Machine Learning-based Trajectory Optimization of Connected and Autonomous Vehicles (CAVs)

Connected and autonomous vehicle (CAV) technologies provide solutions to the existing problems of the transportation systems. As widely known, CAVs can communicate with each other so that they can have coordinated accelerating or decelerating movements. In this manner, CAVs only need a smaller headway which will lead to a higher roadway capacity. For signalized intersections, CAVs can communicate with the signal lights to adjust their speeds when approaching the intersection, so that they can arrive at the intersection during green time periods. CAVs bring with them many benefits including improving safety, reducing emissions and increasing mobility of the transportation system. In past decades, numerous research efforts have been made to focus on modeling longitudinal driver behaviors of traditional vehicles. Most microscopic models assume that human drivers react to the stimuli from leading vehicles to keep a safe headway with a desired velocity. In recent years, with the emerging of CAVs, new car following models have been introduced to accommodate the longitudinal driving behavior of CAVs. Efforts are needed to calibrate these car following models, and the results are highly related to the data availability, calibration method, and model structure. Despite different mechanisms and software interfaces, when multiple simulation software applications are compared, it seems that errors cannot be eliminated no matter how many parameters are introduced. On the other hand, machine learning has achieved much success in recent years. It allows the agent to keep learning from observations, actions conducted, and rewards received. When presented with a sequence of states and corresponding actions, extracted from the trajectory data, the algorithm can learn how the vehicles act when being faced with varying traffic conditions.

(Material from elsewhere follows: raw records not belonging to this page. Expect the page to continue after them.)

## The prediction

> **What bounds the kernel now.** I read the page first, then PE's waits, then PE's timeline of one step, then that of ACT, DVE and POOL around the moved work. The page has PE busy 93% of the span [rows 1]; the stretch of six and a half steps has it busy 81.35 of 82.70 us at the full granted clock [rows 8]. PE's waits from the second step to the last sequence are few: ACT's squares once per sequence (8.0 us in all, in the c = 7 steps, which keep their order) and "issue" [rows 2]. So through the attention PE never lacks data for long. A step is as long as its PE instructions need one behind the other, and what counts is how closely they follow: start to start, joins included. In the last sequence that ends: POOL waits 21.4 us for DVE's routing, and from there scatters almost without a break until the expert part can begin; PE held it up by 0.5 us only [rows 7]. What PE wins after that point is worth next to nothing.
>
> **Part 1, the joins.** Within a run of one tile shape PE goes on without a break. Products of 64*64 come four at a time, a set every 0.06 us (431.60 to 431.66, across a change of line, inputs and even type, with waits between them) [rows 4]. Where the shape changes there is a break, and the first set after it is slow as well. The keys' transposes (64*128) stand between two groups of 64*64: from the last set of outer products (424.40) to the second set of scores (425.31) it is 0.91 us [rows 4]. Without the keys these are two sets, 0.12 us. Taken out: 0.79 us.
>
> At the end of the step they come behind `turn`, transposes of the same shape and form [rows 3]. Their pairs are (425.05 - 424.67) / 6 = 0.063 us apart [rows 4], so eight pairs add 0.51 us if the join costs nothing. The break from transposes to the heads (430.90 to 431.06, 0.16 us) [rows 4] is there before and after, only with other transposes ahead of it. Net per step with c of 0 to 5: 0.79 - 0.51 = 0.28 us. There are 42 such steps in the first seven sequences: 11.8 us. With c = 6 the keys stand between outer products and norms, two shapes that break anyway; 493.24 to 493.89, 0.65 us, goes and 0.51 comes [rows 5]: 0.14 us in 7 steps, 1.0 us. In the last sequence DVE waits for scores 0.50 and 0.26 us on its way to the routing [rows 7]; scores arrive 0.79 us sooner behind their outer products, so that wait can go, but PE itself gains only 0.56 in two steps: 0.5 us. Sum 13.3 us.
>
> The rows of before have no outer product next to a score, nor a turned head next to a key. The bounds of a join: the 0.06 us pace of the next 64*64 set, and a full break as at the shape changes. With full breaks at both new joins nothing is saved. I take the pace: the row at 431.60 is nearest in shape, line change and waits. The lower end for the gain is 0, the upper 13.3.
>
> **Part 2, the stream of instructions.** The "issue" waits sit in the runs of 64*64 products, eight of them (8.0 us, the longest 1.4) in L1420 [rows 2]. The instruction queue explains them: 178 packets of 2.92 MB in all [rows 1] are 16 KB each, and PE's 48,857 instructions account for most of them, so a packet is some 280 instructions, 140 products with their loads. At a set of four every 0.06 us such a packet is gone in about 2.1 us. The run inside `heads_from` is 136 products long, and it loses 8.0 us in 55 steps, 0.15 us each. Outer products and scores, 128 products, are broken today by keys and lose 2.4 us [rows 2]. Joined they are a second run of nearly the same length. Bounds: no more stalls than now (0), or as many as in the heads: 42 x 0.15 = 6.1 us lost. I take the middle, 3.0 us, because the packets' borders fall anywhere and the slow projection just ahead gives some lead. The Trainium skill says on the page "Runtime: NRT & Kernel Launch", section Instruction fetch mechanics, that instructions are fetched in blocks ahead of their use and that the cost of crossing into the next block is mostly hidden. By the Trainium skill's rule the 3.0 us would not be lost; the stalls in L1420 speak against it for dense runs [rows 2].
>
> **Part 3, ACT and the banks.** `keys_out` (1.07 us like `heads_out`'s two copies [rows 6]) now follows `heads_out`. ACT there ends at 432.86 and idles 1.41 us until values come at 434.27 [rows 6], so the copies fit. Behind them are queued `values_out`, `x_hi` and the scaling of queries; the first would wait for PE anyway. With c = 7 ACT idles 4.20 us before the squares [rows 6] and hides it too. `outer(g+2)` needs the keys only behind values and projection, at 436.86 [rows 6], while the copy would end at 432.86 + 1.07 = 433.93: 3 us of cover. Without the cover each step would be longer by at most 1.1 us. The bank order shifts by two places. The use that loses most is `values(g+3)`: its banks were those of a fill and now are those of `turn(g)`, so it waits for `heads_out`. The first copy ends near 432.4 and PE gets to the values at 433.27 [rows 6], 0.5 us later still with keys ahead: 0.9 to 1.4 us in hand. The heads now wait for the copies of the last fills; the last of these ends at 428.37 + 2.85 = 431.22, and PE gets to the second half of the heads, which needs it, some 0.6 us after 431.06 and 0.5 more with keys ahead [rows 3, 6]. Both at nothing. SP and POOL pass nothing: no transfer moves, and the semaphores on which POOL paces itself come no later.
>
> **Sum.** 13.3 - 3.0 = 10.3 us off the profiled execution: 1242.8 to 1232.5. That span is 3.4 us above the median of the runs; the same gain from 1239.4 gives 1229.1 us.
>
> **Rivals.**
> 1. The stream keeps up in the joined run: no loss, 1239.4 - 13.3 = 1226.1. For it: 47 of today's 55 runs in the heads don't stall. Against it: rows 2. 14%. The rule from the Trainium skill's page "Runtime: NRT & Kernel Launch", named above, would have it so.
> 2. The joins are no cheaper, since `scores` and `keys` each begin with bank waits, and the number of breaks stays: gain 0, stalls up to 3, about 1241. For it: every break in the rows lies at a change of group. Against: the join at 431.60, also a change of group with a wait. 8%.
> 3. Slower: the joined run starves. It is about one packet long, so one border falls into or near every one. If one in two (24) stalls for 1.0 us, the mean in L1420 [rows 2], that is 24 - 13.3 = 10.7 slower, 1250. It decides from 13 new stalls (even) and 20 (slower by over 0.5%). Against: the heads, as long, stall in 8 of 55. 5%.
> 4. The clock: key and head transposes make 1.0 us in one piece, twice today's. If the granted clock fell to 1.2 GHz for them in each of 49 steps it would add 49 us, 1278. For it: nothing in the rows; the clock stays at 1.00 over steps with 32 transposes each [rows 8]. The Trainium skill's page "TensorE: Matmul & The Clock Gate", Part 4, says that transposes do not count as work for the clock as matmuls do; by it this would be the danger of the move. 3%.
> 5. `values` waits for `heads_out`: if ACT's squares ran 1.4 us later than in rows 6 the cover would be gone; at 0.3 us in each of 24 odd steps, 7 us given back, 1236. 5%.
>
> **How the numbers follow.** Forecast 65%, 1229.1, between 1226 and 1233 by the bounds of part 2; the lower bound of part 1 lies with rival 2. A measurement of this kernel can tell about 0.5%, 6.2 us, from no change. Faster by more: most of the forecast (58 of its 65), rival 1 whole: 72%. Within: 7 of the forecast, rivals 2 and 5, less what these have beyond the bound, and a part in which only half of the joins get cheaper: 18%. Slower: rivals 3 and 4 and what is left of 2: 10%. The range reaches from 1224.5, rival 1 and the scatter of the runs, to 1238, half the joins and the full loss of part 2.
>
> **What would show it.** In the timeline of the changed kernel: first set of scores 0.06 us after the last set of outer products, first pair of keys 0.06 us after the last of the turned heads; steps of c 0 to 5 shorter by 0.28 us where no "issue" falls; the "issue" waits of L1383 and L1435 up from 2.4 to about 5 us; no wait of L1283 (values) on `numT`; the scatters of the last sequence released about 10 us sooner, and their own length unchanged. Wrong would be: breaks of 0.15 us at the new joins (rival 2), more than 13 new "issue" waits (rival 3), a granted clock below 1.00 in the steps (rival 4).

The algorithm learns by associating any state observation, such as reaction time, speed, headway, and acceleration rate. The degree by which the agent action matches the vehicle’s action constitutes a reward in the learning sequence. In order to be better predict the upcoming states of CAVs under varying traffic conditions, there is a critical need to model the car following trajectory data using machine learning approach. This research will develop guidelines and recommendations for calibrating CAV car following model using trajectory data, and therefore will leading to a better understanding of how CAVs operate in the freeway system.